Monday, September 24, 2012



Hello Jess,
I can't attach picture in because of my problem. I send this essay to you first and i will paste picture later.
Thanks
 Vanitas Project Essay and Photos
Lyly Origami and Crucifix
Living in the community, I do not have to spend much time concerning about supply need because those are provided generally to every member in the community. The only important things I need to do responsively is take care of the inner life or spiritual life in another word, and follow the form of religious life which are living in three vows that are obedience, chastity and poverty. In order to attach living with those vows, I have to remind myself frequently every day that whatever I do, wherever or whenever I am I have a mission in it.

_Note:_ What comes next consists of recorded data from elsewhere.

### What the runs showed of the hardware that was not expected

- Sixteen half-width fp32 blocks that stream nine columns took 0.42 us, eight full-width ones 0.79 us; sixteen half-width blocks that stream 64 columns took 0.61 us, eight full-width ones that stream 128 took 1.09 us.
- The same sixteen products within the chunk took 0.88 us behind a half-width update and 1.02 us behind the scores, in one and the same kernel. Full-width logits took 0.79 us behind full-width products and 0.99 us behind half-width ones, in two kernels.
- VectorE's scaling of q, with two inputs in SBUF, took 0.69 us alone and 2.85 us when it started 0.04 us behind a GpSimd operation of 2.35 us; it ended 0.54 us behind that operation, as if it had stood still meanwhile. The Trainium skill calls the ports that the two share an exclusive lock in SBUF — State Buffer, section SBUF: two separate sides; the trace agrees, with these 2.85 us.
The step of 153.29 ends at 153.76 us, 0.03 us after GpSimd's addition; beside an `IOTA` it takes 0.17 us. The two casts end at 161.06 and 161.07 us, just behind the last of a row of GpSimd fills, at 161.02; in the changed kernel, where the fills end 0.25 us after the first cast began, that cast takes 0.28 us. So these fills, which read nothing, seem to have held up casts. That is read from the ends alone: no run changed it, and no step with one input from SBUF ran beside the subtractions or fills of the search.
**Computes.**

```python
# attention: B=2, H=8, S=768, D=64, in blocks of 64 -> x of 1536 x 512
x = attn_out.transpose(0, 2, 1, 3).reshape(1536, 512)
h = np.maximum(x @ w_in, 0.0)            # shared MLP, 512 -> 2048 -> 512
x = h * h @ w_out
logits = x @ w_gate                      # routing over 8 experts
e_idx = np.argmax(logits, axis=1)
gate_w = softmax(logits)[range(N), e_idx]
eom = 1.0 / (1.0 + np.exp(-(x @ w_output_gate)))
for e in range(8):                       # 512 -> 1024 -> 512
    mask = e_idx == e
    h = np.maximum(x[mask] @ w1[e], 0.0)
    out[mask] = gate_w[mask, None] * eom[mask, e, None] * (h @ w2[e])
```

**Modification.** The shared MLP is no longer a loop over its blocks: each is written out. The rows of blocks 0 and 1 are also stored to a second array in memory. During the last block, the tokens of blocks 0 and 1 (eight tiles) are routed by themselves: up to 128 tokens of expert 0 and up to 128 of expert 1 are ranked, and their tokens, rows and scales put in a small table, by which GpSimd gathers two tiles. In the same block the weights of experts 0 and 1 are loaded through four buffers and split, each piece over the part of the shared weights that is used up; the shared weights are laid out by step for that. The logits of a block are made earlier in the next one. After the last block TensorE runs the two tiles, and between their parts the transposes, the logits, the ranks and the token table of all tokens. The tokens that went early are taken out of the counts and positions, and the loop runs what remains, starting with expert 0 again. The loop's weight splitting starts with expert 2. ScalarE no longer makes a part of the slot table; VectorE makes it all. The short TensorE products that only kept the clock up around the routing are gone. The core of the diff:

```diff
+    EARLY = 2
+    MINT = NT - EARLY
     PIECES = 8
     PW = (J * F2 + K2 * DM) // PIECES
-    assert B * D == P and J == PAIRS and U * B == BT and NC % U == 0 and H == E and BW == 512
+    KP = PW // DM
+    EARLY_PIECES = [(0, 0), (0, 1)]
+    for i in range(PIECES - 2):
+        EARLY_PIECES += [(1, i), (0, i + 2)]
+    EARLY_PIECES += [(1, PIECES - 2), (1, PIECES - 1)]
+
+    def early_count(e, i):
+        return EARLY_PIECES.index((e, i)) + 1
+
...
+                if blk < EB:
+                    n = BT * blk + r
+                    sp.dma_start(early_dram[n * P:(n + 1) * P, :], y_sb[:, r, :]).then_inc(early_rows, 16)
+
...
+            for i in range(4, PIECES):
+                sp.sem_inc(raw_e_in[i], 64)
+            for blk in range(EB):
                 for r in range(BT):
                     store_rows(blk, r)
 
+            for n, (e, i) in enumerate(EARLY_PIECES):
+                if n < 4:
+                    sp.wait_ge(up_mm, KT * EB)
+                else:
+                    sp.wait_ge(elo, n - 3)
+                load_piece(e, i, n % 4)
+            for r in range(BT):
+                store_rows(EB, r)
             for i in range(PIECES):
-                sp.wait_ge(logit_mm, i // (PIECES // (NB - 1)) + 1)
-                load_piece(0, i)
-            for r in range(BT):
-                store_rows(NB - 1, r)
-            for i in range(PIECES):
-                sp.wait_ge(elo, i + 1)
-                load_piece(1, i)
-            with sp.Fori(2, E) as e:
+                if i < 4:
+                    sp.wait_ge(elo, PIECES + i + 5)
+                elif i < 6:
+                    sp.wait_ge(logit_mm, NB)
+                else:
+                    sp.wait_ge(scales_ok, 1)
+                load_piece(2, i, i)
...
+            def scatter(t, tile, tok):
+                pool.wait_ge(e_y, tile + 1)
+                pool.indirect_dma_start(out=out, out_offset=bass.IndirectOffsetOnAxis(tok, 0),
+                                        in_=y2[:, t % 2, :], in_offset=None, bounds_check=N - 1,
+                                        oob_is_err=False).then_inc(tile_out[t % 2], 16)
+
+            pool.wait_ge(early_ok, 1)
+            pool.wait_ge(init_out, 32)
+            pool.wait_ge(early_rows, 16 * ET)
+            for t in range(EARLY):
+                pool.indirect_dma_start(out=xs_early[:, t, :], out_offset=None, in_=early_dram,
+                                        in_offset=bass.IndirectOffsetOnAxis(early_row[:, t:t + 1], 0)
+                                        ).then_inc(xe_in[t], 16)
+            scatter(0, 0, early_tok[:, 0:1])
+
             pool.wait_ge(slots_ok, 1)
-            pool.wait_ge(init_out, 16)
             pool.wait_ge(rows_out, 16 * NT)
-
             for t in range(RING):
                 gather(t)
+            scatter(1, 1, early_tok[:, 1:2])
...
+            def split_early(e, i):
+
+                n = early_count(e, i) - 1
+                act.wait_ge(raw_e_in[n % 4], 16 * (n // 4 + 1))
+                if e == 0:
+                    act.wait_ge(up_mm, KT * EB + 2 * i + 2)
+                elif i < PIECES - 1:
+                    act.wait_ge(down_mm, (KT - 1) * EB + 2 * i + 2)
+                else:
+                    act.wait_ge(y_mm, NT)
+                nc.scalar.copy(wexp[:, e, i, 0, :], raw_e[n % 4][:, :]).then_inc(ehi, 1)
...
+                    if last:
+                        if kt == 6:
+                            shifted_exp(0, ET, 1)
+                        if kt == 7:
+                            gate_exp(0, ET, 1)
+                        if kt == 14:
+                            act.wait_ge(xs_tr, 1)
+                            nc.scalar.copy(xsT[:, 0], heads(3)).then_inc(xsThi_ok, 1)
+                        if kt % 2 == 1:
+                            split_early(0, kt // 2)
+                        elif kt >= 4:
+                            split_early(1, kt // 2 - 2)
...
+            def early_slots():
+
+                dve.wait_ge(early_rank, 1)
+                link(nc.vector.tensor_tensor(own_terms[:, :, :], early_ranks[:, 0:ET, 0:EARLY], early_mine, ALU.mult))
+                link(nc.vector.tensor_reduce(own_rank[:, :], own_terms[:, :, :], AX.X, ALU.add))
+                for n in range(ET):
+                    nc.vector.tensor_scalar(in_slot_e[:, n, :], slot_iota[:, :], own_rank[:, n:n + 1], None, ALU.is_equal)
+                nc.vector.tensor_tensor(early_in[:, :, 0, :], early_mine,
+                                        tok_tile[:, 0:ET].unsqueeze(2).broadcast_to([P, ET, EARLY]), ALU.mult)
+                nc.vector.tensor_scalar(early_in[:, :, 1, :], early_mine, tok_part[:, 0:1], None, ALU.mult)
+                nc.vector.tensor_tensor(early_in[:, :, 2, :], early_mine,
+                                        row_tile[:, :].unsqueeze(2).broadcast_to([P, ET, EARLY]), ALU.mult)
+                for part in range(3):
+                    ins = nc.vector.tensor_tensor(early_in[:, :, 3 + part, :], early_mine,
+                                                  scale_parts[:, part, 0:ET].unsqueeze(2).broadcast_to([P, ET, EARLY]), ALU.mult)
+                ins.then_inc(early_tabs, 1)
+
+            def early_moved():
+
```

            The picture and the sample always help to remind me is three little Lyly origami on the small shelf in my room. The white Lyly means the chastity vow which reminds me that I need to keep my mind away of impurity thought as much as I can. I do not say that I do not sink in that weakness, but the main point is how I get up after the fallen. Keeping the chastity vow is not simple as long as I do not surrender toward God’s will and accept my weakness as a part of natural life. The purple Lyly reminds me the vow of poverty which means that I do not have to worry much about salary, money, or other supply such as thinking about what kind of clothe, shoe, book or many other things because those are already afforded for me in the community. That is why you always see me wearing black habit and one kind of shoe with another consistent bag to the school. Sometime, I feel free thinking about wearing clothe when I have an important or not important meeting. I only wear that black one. Also, it means that I don’t have to waste much time and money to shopping. Because I was given all, I need to protect them as much as I can. That is the simplest explanation of living in poverty of the vow. Beside of the purple Lyly, the pink one means obedience of the vow. Hearing the word obedience is hard and dry, but when I live with that word, the only thinking I need to be alerted is yielding my will lower than my superiors who are in charge of me. Sometime is difficult for me to go after it because they asked me to do what I don’t like but it is useful for me.
            Living in three vows is not much easy or difficult. It requires giving up toward God’s want, and if I know how to bend my stubbornness in frond of God’s representative who are my superiors is uncomplicated. I know that I can not do it by myself, I need to God’s grace to company with me. Therefore I have placed those simple in the bottom of crucifix of Jesus to ask Him to encourage me everyday to live perseveringly with vows that I am devoted to follow.     
            Furthermore, those Lyly also make me pray for my three sisters who I really concern about. I give all my prayers for them and I ask Blessed Virgin Mary help them to be the people that God wants them to be and help them to carry the struggle that they are caring in this present. Those are important things that really relate to my life.